Après qu’en bis, le musicien russe a offert une interprétation subtile du Prélude en si mineur BWV 855 de Bach dans l’adaptation d’Alexandre Ziloti, nous gagnons le Conservatoire où retrouver la même œuvre en entrée du programme de Kenji Miura. La sonorité est copieusement pédalisée – on la pourrait dire aquatique –, la respiration plus amplement phrasée, et le jeu affirme un dense engagement, parfois au détriment de la nuance, invitant un soupçon de lyrisme mondain dans cette page échappée de l’église. Le rubato très soutenu en fin de prélude et la grandiloquence revendiquée de la transition confirment une approche radicalement différente. À l’inverse de Kalaschnikov, Miura fait encourir quelques approximations à la fugue plutôt qu’aux volets extérieurs du triptyque – décidément, Franck n’est pas des nôtres, aujourd’hui. Dans un tempo clairement cordial, la variation est emportée par une remarquable fluidité. On regrette la distillation de la mort du ressort dans une fin trop boîte-à-musique. De cet abord l’on aime la vaillance et l’expressivité, mais on lui préfère, avouons-le, la sensibilité attachante du Russe qui atteint à la poésie.
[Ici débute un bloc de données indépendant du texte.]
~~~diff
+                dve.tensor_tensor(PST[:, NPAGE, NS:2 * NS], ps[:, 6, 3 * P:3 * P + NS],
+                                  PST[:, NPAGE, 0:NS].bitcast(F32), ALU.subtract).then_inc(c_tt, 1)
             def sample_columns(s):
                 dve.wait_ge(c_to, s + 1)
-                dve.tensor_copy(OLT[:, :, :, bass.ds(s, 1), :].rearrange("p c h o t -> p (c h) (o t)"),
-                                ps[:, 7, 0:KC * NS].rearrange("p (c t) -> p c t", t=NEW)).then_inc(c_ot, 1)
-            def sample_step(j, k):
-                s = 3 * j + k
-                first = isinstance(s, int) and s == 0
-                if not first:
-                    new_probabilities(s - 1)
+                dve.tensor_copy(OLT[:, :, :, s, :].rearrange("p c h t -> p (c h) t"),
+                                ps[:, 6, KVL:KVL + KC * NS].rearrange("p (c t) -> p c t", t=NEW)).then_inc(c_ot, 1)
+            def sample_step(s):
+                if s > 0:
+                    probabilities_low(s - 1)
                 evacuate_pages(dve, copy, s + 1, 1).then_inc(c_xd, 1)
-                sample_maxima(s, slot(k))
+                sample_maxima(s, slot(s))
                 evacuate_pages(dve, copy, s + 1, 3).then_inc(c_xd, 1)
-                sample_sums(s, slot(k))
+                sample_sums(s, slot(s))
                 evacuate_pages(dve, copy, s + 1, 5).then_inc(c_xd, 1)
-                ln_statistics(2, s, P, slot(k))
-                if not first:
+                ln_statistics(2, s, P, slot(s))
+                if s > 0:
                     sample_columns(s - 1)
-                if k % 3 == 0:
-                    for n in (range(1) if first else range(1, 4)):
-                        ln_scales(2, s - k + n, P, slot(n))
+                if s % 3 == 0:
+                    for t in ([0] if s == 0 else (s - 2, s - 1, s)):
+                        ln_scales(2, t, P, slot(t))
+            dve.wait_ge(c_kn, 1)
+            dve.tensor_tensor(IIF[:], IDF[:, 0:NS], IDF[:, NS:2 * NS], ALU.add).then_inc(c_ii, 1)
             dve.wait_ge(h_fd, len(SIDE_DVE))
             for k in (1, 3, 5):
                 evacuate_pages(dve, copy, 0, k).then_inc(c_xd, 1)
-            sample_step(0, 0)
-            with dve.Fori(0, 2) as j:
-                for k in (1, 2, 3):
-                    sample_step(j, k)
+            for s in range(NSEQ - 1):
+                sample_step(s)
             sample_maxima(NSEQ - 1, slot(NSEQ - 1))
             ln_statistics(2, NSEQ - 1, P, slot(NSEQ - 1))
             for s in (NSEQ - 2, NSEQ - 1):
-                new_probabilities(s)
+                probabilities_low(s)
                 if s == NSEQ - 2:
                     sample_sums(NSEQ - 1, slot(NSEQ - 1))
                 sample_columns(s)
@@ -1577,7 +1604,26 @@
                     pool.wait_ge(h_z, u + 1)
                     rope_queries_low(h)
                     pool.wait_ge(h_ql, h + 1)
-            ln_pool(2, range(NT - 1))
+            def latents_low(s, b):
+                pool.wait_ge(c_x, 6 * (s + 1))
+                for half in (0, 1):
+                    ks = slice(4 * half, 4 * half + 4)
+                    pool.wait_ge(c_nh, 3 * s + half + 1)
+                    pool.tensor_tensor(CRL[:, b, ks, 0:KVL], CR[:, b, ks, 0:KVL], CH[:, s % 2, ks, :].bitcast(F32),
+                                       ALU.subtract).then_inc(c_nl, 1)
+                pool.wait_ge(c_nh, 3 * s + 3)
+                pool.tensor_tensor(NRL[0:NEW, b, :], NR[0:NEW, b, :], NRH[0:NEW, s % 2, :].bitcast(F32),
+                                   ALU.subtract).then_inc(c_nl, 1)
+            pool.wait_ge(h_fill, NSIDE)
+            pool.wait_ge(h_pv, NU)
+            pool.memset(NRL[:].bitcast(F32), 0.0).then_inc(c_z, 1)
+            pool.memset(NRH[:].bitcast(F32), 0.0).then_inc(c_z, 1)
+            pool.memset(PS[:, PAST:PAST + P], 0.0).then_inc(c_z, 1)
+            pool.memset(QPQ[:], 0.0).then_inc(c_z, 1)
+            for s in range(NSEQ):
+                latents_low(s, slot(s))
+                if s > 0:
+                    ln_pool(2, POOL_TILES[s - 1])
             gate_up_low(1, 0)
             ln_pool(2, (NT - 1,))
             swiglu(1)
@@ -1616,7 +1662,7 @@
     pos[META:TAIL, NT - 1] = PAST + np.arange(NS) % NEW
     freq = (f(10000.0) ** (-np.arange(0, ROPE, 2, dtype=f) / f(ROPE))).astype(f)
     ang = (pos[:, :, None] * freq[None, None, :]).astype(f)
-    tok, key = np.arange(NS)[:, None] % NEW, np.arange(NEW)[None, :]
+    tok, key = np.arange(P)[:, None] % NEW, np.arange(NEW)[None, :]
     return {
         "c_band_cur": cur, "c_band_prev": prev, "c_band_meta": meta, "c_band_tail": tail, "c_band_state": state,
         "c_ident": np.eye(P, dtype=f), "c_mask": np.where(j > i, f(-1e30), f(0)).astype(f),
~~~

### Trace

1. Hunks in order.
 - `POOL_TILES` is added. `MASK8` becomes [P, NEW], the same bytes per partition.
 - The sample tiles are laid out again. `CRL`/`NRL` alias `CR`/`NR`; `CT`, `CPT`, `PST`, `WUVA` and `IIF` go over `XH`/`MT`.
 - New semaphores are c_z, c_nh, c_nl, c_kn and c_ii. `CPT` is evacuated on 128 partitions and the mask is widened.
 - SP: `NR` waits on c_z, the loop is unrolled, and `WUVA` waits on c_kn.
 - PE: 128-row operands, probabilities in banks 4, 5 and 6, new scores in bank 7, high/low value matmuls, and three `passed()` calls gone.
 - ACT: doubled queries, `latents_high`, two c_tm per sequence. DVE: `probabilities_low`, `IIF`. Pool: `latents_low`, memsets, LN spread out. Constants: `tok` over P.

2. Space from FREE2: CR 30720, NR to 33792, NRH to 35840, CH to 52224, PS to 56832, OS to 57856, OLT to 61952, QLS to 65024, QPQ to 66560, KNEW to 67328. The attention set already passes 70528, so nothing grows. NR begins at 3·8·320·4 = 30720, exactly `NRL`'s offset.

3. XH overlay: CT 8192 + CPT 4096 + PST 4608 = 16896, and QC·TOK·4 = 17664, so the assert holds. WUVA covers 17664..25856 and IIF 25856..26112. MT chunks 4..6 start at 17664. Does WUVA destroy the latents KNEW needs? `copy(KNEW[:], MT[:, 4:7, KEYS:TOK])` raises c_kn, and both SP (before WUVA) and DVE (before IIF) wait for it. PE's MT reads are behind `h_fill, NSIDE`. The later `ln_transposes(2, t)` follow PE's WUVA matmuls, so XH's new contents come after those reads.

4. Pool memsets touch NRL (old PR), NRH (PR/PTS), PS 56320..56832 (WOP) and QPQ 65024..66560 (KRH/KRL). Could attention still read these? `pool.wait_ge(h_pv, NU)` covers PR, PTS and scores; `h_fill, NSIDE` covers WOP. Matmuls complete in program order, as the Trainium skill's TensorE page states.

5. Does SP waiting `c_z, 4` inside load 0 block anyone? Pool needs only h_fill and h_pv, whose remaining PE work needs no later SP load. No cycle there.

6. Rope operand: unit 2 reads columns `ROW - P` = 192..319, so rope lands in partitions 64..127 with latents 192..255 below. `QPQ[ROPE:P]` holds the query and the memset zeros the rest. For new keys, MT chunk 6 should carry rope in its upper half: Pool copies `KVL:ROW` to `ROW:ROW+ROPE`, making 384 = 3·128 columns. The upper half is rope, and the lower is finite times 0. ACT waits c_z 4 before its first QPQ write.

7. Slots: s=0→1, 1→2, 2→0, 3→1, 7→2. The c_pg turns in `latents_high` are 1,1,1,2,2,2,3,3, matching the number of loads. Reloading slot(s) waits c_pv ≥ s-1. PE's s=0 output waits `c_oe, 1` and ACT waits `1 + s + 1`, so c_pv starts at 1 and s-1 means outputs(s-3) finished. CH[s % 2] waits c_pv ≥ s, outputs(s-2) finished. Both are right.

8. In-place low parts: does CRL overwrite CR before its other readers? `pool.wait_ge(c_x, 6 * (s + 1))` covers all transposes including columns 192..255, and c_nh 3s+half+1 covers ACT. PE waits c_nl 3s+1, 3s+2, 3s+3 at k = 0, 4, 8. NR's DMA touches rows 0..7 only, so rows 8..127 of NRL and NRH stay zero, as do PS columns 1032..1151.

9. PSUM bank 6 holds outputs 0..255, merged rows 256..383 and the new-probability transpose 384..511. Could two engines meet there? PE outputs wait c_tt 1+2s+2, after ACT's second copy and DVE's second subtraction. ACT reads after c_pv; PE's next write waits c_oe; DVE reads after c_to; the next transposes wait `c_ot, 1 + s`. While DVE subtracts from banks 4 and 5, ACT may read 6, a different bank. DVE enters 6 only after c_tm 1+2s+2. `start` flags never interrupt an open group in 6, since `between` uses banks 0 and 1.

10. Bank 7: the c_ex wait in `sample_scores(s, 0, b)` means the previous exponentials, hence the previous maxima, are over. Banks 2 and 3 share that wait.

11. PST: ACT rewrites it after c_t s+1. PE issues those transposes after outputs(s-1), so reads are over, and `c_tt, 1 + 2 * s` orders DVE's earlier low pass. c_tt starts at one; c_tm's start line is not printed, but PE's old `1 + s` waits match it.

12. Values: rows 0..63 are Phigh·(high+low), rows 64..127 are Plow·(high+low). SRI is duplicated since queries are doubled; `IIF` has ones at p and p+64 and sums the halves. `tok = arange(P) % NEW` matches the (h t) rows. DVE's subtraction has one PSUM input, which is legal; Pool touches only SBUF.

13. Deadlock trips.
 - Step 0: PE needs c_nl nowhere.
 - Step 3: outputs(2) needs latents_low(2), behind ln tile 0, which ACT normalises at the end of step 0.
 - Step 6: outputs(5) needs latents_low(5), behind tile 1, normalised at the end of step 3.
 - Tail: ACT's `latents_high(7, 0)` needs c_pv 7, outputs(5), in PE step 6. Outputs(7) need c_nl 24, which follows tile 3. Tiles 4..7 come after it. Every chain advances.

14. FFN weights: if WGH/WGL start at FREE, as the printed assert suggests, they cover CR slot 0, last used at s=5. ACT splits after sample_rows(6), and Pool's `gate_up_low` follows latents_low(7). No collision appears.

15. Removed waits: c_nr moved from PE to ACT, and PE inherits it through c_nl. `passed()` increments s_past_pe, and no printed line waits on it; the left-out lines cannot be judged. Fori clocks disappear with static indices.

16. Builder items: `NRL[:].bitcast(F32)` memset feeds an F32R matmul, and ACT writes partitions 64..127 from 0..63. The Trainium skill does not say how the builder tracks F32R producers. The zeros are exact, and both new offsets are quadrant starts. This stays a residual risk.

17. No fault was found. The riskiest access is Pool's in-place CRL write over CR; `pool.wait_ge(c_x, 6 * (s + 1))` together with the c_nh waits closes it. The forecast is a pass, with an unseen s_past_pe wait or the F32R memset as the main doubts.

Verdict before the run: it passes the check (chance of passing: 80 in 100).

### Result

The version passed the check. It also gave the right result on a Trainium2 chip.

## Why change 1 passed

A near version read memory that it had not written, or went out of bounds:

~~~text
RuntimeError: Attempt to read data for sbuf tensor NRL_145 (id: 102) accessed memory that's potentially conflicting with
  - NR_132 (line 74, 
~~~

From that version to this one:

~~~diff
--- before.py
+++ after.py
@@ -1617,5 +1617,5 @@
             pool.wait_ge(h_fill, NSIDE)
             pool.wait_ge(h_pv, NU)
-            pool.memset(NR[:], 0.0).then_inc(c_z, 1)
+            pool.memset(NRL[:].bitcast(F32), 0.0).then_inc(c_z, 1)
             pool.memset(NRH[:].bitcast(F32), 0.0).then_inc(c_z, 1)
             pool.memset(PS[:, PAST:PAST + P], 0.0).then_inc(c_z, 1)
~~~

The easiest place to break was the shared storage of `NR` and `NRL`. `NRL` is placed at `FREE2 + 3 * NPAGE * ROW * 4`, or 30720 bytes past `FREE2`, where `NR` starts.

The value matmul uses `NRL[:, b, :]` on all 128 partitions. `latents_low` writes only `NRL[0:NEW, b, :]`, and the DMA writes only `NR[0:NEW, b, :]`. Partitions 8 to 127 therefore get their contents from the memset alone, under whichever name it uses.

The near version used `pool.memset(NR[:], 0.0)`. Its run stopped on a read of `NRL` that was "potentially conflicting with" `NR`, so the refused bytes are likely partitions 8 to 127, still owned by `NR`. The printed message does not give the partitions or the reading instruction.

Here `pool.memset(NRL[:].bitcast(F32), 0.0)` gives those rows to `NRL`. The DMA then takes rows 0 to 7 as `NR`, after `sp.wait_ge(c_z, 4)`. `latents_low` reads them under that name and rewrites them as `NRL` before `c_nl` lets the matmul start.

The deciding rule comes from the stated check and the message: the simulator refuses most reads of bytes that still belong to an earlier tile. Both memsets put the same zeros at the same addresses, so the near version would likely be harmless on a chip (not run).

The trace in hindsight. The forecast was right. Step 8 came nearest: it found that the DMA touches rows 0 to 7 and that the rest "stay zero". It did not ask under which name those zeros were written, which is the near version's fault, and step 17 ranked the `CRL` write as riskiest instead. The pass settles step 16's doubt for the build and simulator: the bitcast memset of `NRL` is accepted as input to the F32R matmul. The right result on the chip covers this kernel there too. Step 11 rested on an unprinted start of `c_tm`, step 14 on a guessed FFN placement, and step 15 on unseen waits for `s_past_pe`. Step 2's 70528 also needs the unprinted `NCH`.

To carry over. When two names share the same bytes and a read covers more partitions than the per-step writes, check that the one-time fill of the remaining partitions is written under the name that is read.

Deux pages de Tōru Takemitsu s’ensuivent. D’abord Romance, écrit en 1949 – le compositeur n’a que dix-neuf ans et la musique traditionnelle de son pays y est bien présente. Kenji Miura en gère exemplairement la résonance, dans une approche plutôt hiératique, fort convaincante. Bond dans le temps avec Rain Tree Sketch II (dont le titre s’inspiredu romancier Kenzaburō Ōe), une œuvre écrite en 1992 en hommage à Messiaen qui venait de disparaître, l’un de ses maîtres dont on entend avec évidence la féconde influence. L’artiste la livre dans un velours exquis.
Changement de climat avec la Sonate en si mineur S.178 de Ferenc Liszt dont l’omniprésent marcato fatigue quelque peu. On rêve alors d’une virtuosité invisible, à l’inverse de celle-ci. Après un passage heureux en rêverie, une sonorité plus économe fait l’avantage de la fugue. En bis, Kenji Miura remercie l’enthousiasme du public par la première des Images oubliées de Debussy – Lent (mélancolique et doux) – dont il explore savoureusement la dynamique. Il revient encore avec La fuente y la campana, premier des Paisajes de Federico Mompou, de toute beauté. Peut-être est-ce en cet univers moins spectaculaire que le pianiste a finalement le plus à dire.